Sebab saat ini adalah masa penerimaan siswa baru. Akan lebih baik kalau MK sudah keluarkan keputusan, kata Jumono, salah satu pemohon uji materi, di kantor Indonesia Corruption Watch (ICW) pada Rabu 6 Juni 2012.
Milang Ishak, juga pemohon uji materi, mengatakan predikat RSBI tidak menjamin kualitas alumni peserta didiknya. Program RSBI juga dinilai diskriminatif terhadap siswa miskin. Kami berharap MK bisa segera putuskan, katanya.
Adapun materi yang digugat ke MK adalah UU Sisdiknas pasal 50 ayat 3, yang mengatur tentang pembentukan Rintisan Sekolah Bertaraf Internasional (RSBI). Pasal itu mengamanatkan pemerintah daerah maupun pusat untuk menyelenggarakan sekurang-kurangnya satu sekolah di setiap jenjang pendidikan sebagai satuan pendidikan yang bertaraf internasional.
Sejak aturan tersebut disahkan, dalam waktu singkat, sekolah RSBI tumbuh bak jamur di musim hujan, di setiap kabupaten dan kota. Federasi Serikat Guru Indonesia (FSGI) mencatat, pada 2012, di seluruh Indonesia setidaknya ada 1.300 sekolah RSBI untuk tingkat Sekolah Dasar (SD), Sekolah Menengah Pertama (SMP), Sekolah Menengah Atas (SMA), maupun Sekolah Menengah Kejuruan (SMK).
Sekretaris Jendral FSGI, Retno Listyarti, mengatakan sekolah-sekolah berpredikat RSBI menarik biaya lebih mahal dari sekolah non RSBI. Biaya tambahan tetap ditarik meski sekolah tingkat SMP Negeri dan SD Negeri mendapat dana Bantuan Operasional Sekolah (BOS).
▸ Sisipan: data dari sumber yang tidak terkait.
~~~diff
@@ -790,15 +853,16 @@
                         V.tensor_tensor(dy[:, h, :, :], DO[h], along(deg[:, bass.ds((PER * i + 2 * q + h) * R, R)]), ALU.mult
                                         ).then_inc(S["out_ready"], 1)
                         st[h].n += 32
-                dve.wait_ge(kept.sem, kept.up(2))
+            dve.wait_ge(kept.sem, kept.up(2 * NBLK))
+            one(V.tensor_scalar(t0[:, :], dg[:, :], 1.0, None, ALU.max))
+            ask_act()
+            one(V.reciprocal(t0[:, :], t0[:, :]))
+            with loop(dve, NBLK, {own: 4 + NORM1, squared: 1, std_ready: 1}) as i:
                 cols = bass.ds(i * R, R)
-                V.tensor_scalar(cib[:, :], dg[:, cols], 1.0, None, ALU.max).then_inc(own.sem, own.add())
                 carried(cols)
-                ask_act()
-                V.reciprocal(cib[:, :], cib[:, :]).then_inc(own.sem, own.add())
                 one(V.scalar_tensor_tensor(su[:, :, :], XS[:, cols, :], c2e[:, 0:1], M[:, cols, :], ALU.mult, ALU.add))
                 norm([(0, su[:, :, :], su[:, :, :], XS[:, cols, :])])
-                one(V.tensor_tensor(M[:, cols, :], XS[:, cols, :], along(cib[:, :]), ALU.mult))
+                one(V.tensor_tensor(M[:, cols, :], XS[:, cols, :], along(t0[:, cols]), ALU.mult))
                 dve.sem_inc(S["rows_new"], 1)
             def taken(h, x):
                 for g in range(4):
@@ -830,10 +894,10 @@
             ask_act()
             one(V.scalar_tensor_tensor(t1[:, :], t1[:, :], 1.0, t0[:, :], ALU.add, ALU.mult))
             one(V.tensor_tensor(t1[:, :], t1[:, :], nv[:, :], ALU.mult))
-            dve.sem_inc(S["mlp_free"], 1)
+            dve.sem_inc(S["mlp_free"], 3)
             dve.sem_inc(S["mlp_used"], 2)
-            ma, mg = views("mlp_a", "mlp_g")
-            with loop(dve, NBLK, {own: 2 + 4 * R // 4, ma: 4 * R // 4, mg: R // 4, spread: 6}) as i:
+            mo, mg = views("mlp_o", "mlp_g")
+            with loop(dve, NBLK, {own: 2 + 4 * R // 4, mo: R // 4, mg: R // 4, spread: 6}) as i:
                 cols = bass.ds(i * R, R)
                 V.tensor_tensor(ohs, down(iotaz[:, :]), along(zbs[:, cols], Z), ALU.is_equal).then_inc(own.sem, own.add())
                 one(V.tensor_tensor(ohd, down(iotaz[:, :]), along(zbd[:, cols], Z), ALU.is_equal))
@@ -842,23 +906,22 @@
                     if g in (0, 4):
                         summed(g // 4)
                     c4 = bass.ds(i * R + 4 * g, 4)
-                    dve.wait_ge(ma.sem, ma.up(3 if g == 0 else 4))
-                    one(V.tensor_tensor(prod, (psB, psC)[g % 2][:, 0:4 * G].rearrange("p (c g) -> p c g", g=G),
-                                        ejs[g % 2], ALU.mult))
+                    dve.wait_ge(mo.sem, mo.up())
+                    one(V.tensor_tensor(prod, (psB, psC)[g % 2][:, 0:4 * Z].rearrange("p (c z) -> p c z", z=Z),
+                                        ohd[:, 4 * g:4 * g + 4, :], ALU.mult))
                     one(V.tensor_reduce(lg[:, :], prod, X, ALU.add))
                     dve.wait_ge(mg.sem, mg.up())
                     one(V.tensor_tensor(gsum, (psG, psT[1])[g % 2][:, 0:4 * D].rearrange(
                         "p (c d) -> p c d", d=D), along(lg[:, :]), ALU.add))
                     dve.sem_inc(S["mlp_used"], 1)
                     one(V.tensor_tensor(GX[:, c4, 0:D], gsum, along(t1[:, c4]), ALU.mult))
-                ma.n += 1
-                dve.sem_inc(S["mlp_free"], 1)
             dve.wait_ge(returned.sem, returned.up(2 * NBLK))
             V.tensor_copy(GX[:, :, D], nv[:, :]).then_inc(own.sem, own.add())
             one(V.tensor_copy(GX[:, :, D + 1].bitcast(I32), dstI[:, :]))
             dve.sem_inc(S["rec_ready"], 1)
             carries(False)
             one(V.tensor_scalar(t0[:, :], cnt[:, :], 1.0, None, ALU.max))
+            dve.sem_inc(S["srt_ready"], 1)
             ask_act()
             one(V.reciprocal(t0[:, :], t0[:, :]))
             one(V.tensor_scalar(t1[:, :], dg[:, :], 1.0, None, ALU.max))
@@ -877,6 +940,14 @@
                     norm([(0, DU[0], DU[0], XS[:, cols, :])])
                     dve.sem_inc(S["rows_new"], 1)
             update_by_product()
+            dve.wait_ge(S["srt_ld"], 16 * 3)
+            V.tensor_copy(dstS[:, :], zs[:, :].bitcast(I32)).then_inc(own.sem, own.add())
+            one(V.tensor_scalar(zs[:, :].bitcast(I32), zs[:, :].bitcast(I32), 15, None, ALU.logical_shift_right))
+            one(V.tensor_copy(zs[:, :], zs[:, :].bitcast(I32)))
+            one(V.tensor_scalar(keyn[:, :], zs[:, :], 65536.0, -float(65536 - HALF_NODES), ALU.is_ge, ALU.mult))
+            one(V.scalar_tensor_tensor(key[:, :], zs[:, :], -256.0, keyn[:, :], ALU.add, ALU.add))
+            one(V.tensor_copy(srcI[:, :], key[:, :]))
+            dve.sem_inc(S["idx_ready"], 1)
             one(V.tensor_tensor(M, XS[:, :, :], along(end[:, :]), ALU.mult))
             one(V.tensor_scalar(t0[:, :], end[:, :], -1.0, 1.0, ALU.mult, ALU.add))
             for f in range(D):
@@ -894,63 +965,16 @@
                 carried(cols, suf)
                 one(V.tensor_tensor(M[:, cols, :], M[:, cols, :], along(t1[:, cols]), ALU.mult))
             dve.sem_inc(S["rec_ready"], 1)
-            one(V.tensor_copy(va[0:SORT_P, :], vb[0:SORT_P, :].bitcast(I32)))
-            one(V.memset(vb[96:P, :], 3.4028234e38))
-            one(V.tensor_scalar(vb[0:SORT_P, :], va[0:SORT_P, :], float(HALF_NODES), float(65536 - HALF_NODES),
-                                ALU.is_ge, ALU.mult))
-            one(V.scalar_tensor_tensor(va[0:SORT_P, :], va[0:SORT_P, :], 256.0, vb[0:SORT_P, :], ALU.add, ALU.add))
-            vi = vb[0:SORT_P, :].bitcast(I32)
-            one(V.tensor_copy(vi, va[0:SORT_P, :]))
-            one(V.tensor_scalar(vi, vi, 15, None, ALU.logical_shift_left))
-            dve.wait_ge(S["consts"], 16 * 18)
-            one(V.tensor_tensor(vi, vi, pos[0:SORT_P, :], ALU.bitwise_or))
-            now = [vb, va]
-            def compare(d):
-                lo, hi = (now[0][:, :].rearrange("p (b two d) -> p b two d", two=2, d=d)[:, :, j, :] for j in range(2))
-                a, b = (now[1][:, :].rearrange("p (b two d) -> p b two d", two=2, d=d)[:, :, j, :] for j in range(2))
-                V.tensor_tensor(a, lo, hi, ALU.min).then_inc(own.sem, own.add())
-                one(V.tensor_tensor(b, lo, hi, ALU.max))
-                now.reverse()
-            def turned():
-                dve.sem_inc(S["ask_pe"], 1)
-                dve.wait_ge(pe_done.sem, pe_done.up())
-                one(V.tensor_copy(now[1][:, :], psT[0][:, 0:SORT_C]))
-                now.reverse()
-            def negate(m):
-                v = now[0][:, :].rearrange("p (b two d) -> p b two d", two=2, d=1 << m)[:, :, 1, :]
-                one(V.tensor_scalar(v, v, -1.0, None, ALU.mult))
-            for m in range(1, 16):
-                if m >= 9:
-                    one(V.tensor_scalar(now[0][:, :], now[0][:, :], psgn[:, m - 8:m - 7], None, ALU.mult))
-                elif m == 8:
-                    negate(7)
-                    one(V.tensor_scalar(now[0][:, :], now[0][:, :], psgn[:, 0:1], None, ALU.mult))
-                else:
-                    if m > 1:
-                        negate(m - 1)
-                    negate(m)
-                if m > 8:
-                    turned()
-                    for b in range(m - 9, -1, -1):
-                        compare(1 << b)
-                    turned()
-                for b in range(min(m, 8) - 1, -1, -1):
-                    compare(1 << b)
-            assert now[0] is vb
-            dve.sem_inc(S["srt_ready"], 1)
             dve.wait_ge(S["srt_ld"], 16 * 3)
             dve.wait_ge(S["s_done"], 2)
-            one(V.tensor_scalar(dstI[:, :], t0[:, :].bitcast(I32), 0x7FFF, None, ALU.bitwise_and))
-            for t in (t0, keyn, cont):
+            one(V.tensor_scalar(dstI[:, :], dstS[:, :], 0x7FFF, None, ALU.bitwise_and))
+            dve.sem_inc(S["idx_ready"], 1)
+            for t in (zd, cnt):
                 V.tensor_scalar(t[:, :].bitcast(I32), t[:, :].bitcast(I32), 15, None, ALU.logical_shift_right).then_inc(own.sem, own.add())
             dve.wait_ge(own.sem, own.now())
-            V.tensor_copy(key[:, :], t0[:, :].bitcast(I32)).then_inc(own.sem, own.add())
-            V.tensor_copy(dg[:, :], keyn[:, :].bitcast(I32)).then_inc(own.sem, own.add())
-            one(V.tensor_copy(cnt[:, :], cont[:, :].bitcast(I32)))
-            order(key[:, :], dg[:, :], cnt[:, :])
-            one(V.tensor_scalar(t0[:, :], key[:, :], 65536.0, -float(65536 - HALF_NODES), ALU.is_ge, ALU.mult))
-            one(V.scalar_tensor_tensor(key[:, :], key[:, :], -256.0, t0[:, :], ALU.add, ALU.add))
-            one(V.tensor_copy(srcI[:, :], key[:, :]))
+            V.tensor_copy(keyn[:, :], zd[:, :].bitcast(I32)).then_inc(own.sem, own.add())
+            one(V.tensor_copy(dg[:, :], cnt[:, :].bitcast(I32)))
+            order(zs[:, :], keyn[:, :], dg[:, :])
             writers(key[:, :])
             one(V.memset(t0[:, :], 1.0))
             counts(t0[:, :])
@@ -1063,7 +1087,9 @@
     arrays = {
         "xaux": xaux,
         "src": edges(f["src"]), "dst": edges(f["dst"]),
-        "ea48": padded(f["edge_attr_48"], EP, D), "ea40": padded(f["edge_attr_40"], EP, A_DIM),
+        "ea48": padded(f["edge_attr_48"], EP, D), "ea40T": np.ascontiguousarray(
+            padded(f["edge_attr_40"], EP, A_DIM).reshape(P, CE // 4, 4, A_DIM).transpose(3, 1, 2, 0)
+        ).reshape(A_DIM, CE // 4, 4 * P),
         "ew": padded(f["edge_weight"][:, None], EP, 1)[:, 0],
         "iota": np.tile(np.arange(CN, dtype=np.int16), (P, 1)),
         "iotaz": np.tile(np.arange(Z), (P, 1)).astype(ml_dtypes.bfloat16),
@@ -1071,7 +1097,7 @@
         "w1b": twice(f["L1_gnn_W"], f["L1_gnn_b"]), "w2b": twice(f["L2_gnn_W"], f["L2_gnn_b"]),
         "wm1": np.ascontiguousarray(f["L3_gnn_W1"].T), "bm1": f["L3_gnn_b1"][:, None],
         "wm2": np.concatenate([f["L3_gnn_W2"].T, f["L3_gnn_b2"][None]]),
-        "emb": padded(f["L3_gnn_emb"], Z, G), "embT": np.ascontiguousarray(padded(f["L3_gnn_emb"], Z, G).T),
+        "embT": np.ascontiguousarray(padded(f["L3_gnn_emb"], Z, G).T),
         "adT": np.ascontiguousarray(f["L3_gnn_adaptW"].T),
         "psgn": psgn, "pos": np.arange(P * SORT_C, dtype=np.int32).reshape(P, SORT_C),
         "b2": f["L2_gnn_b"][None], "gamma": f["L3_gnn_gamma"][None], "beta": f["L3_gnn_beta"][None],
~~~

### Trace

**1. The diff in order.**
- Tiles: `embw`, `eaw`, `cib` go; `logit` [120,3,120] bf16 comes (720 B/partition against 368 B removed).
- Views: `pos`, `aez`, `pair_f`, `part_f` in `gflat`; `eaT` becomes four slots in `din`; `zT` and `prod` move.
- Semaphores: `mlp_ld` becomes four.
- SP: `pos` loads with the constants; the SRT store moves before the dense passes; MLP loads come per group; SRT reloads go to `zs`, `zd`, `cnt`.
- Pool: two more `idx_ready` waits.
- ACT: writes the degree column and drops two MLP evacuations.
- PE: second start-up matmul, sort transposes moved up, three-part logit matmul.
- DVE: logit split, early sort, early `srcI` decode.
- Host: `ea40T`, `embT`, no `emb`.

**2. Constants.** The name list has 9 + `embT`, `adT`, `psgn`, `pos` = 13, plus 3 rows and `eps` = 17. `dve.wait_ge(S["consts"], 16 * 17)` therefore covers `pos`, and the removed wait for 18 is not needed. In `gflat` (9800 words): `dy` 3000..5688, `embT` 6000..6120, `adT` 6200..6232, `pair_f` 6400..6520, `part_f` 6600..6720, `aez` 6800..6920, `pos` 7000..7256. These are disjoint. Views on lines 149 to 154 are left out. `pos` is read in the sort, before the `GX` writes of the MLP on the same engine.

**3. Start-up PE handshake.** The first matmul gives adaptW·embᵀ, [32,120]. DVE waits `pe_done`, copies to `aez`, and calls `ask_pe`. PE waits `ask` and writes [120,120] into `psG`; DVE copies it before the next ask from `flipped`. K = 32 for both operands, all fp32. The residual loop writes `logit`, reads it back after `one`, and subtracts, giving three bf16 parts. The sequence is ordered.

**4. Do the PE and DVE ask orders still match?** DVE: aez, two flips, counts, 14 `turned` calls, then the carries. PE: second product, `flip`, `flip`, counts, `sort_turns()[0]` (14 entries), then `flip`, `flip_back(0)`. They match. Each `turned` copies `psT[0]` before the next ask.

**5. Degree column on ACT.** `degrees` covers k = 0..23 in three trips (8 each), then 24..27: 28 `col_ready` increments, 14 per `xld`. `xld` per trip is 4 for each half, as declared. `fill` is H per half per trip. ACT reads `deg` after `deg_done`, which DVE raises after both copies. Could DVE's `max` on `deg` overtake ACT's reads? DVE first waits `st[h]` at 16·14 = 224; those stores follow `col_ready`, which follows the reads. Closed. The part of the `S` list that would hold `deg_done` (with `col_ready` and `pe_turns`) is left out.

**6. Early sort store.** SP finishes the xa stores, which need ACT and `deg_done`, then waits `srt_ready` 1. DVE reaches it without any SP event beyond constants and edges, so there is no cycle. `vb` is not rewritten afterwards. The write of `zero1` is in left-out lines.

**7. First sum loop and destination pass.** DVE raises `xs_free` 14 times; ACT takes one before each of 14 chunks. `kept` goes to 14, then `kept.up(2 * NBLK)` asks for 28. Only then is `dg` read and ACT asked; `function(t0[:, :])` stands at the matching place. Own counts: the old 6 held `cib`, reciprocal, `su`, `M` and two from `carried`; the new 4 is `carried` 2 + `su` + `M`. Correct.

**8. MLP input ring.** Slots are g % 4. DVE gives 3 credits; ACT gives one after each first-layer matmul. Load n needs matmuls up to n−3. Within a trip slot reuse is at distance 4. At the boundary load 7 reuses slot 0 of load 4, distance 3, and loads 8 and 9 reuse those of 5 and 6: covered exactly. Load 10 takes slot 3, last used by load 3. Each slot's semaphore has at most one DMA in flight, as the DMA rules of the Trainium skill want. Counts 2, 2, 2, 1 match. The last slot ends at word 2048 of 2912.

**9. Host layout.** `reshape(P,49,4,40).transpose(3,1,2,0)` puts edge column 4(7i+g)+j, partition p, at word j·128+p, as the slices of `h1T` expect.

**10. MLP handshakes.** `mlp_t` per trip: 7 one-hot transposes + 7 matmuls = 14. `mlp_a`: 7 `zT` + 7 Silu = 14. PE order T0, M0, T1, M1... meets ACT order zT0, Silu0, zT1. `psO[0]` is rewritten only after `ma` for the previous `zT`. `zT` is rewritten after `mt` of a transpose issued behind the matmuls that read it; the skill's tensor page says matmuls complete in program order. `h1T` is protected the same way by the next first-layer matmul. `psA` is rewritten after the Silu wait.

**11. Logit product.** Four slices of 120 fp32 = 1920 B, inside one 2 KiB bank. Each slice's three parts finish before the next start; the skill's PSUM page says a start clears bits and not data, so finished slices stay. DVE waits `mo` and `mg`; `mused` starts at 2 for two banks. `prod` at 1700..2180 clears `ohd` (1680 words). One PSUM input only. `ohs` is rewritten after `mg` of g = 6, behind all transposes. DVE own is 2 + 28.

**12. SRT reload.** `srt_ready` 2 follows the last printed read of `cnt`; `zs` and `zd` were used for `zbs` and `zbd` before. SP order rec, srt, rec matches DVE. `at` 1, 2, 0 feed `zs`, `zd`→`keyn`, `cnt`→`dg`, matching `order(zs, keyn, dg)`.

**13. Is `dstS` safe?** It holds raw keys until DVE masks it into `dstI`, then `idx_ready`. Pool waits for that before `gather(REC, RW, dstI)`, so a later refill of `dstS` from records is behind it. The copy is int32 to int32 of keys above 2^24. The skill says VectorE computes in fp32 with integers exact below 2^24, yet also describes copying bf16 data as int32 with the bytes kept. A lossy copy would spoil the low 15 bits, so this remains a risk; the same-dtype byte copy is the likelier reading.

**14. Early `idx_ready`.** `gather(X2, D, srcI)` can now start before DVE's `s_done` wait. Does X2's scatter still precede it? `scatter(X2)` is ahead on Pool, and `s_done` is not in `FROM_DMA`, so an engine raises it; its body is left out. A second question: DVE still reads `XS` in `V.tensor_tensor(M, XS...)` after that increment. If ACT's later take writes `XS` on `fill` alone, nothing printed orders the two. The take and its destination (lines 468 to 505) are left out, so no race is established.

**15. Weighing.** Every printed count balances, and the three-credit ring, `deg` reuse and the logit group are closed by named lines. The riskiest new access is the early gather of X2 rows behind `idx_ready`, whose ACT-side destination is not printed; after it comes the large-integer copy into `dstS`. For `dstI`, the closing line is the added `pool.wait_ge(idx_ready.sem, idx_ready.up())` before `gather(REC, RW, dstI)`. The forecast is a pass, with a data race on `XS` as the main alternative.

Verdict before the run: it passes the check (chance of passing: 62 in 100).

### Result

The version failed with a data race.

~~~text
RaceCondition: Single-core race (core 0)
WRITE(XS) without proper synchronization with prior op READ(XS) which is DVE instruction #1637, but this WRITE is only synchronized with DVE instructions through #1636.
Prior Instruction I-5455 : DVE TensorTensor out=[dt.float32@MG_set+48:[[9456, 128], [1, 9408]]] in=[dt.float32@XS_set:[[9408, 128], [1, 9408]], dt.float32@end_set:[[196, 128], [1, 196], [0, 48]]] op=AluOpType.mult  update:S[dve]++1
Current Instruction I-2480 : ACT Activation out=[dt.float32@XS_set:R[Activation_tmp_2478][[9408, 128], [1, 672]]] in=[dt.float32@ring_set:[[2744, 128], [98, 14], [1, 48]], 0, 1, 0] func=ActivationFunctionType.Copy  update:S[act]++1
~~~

SD berpredikat RSBI umumnya menarik biaya bulanan Rp 175-250 ribu per bulan. Belum termasuk biaya masuk sekolah yang bisa mencapai Rp 6-7 juta. Sementara untuk SMP bisa ditarik Rp 300-750 ribu per bulan, belum termasuk biaya masuk awal. "Sementara SD dan SMP non RSBI tidak ditarik biaya tambahan," kata Retno.